Colombia's most legendary meal — a monumental platter from the Antioquia region featuring red beans, chicharrón, minced beef, chorizo, fried egg, sweet plantain, avocado, hogao sauce and rice.
Bandeja paisa is a meal of epic proportions, rooted in the agricultural traditions of Colombia's Antioquia region — the 'paisas'. Historically, it provided the caloric sustenance needed by fieldworkers, miners and muleteers to fuel a hard day's labour. Today it is considered Colombia's national dish — both a source of intense regional pride among Antioquians and a somewhat overwhelmed reaction from the uninitiated who encounter it for the first time. Eating a full bandeja paisa is a rite of passage. The dish is less a recipe than an assembly of carefully prepared components, each one delicious in its own right.
Serves 4
Drain the soaked beans and place in a pot with fresh cold water to cover by 5 cm. Add half the diced onion and 2 cloves of smashed garlic. Bring to a boil, skim, then simmer for 60–75 minutes until beans are completely tender. Season generously with salt and cumin. Keep warm.

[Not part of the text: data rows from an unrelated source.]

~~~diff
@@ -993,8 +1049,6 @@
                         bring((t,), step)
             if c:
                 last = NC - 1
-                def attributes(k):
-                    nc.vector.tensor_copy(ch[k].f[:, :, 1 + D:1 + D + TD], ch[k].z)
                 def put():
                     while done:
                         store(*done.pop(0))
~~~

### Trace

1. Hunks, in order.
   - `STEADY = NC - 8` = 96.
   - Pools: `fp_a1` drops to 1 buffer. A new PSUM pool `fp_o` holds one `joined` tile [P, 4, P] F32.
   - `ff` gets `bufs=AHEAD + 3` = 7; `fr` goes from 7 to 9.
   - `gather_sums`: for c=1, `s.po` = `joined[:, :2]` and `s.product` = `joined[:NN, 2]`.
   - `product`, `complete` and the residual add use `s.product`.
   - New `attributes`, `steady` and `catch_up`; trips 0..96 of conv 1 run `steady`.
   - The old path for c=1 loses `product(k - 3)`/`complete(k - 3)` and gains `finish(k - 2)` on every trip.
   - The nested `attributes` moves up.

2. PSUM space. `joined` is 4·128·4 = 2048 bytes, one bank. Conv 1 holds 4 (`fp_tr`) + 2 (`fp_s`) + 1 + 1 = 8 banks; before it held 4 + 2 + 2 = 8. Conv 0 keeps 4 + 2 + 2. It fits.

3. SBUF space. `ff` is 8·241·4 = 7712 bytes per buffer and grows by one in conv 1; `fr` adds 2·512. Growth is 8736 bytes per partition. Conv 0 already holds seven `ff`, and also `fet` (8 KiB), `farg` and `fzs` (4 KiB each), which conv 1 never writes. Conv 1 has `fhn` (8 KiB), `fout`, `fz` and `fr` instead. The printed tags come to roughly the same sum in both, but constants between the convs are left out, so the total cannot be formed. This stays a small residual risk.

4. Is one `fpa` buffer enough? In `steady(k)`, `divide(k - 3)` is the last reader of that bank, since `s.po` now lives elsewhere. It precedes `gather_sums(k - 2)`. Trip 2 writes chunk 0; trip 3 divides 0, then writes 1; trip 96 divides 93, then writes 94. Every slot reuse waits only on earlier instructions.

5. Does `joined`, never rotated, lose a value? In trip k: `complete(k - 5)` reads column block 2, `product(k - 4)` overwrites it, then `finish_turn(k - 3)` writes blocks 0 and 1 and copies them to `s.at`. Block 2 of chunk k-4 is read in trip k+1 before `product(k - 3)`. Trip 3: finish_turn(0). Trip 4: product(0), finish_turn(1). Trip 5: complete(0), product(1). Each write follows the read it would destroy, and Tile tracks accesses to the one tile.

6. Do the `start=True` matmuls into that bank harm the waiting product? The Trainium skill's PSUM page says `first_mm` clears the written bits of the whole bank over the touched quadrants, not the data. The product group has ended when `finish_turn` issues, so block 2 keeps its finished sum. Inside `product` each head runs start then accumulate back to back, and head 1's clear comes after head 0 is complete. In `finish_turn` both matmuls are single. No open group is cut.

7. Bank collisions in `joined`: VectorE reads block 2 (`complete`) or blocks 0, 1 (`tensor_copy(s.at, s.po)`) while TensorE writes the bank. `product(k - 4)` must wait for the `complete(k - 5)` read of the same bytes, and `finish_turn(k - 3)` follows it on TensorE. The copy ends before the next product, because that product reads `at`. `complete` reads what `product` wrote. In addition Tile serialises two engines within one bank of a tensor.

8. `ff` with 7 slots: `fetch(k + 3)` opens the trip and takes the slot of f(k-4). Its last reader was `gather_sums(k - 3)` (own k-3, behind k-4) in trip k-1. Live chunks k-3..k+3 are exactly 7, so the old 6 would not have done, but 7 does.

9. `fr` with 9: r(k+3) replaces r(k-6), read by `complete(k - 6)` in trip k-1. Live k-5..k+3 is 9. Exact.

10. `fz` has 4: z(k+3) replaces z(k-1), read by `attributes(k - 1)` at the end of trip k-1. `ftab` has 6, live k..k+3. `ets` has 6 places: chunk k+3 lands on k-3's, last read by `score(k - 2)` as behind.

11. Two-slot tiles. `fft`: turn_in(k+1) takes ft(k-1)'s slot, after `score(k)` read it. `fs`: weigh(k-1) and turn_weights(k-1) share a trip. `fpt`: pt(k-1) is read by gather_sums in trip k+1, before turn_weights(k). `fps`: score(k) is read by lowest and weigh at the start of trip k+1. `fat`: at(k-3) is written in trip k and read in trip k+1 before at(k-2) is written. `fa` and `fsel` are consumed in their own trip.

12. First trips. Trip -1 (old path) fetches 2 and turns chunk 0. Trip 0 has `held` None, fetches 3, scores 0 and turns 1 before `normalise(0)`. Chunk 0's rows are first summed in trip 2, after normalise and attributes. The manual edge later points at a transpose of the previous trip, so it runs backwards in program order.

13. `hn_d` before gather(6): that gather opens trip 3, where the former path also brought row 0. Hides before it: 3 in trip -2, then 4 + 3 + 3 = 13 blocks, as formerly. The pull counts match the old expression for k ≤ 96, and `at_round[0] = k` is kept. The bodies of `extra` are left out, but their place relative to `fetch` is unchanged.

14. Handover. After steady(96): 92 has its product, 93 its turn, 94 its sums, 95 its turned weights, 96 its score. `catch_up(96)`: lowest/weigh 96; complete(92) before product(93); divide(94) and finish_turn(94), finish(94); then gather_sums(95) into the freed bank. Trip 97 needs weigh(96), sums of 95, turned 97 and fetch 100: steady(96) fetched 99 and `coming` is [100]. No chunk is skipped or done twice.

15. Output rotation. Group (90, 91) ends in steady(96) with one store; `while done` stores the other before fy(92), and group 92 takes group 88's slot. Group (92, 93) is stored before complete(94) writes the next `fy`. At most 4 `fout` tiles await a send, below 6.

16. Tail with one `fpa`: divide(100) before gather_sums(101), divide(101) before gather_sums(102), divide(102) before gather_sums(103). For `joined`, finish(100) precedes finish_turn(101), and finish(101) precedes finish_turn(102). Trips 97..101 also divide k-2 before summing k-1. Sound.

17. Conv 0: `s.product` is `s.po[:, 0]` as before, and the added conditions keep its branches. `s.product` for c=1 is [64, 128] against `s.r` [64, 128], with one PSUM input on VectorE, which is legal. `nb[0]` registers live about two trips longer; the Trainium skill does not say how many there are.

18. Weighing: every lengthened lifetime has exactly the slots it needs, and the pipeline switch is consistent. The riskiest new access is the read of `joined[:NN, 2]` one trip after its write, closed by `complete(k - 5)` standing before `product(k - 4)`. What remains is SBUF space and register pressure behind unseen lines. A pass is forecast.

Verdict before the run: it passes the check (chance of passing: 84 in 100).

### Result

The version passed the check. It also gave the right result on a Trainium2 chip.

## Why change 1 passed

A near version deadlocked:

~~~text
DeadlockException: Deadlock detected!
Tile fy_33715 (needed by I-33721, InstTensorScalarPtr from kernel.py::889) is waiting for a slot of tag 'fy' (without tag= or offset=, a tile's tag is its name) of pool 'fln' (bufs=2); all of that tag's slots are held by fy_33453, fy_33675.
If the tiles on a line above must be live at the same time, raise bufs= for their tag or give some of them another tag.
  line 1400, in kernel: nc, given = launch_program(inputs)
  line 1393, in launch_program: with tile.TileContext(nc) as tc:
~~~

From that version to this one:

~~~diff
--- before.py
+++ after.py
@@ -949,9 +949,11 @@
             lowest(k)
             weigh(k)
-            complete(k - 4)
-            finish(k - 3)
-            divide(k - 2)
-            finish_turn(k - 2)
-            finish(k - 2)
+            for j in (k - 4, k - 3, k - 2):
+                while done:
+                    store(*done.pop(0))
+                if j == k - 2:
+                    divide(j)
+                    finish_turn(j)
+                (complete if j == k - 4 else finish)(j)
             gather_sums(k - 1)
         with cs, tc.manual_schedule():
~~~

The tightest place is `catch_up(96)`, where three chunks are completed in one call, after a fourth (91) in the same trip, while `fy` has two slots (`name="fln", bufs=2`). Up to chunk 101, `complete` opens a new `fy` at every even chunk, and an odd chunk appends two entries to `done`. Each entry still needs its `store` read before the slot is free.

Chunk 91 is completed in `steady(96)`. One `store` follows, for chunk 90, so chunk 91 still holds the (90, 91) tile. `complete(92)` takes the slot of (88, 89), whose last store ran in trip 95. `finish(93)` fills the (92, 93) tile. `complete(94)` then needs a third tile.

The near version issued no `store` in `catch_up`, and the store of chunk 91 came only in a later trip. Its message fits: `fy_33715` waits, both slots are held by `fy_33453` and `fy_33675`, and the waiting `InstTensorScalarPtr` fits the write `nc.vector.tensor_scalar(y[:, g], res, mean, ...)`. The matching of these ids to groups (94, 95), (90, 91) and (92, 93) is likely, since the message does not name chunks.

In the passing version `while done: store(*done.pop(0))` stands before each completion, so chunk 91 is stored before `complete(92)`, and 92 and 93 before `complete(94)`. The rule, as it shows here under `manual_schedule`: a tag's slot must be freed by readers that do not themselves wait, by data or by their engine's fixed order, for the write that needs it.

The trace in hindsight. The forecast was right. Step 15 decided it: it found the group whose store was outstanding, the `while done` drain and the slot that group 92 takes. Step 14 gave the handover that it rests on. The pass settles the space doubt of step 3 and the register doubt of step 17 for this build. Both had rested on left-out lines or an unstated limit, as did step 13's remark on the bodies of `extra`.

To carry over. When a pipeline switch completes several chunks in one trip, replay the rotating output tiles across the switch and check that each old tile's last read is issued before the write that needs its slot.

In a frying pan, heat 1 tablespoon of oil over medium heat. Cook the remaining diced onion for 8 minutes until soft. Add the minced garlic and diced tomatoes. Cook, stirring often, for 15–20 minutes until the tomatoes have completely broken down into a thick, fragrant sauce. Season with cumin and salt. This is the hogao — set aside.
Score the skin of the pork belly cubes in a crosshatch pattern. Season with salt. Place in a heavy pan with 2 tablespoons of water over medium-high heat. Cook, turning regularly, for 30–40 minutes until the skin is crackled, golden and very crispy and the fat has rendered. Drain on kitchen paper.
Patience is key — chicharrón requires time and steady heat. Do not rush or the skin will not crackle.
In a separate frying pan, heat 1 tablespoon of oil over high heat. Add the ground beef and cook, breaking it up, until browned and any liquid has evaporated. Season with salt, cumin and a spoonful of hogao stirred in. Keep warm.
Grill or pan-fry the chorizo links until cooked through and charred at the edges. In a separate pan with oil, fry the diagonal plantain slices for 2–3 minutes per side until golden and caramelised. Cook the eggs sunny-side up to order.
On each large plate, arrange a mound of rice, a generous portion of red beans (with some of their liquid), a piece of chicharrón, a mound of seasoned ground beef, a chorizo link, a fried egg, slices of fried plantain, half an avocado and a spoonful of hogao. Serve immediately.
The hogao sauce is the binding element of bandeja paisa — make extra and use it as a condiment throughout the week.
Each component can be made ahead and assembled to order, making this practical for entertaining.
In Medellín, bandeja paisa is traditionally served on a round wooden board (bandeja means 'tray').
Taste and adjust salt at the very end — flavors concentrate as liquids reduce, and a final pinch of flaky salt sharpens the whole dish.
Some versions add morcilla (blood sausage) and a corn arepa alongside the other components.
A lighter bandeja ejecutiva (executive tray) omits the chicharrón and reduces the number of components for a weekday version.
Vegetarian: swap the protein for roasted king oyster mushrooms, smoked tofu or cooked chickpeas — adjust seasoning slightly upward to compensate.
Spicier: add a finely chopped fresh chile or a teaspoon of crushed Aleppo/Urfa pepper to the aromatics for warm, layered heat instead of a single sharp hit.
Store each component separately in the fridge. Beans and beef keep for 3 days; chicharrón is best fresh but can be re-crisped in the oven. Assemble and reheat components individually.
Bandeja paisa evolved in Antioquia in the 19th century to fuel the hard-working arrieros (muleteers) who transported coffee and goods through the Andes. The calorie-dense combination reflected what was available in the region — beans, plantain, pork, corn and rice — and the need for sustaining energy over long mountain journeys. Today it is Colombia's most emblematic dish and the source of enormous paisa pride.
Yes — in its full traditional form, all components are served together on one large tray. It is an enormous amount of food by modern standards. Restaurants offer half-portions and smaller versions for less hungry diners.
Yes — most of the components can be prepared up to a day in advance and refrigerated separately. Reheat gently and assemble just before serving so textures stay distinct.
Stay close to the role each ingredient plays: swap aromatics for similar ones (shallot for onion, lime for lemon), and keep the fat-acid-salt balance intact. Spice blends can usually be approximated with what's in the cupboard.
Authenticity sits on a spectrum — what matters more is honoring the technique and balance of flavors. If the dish tastes harmonious and respects how cooks in its home region would build it, you're on solid ground.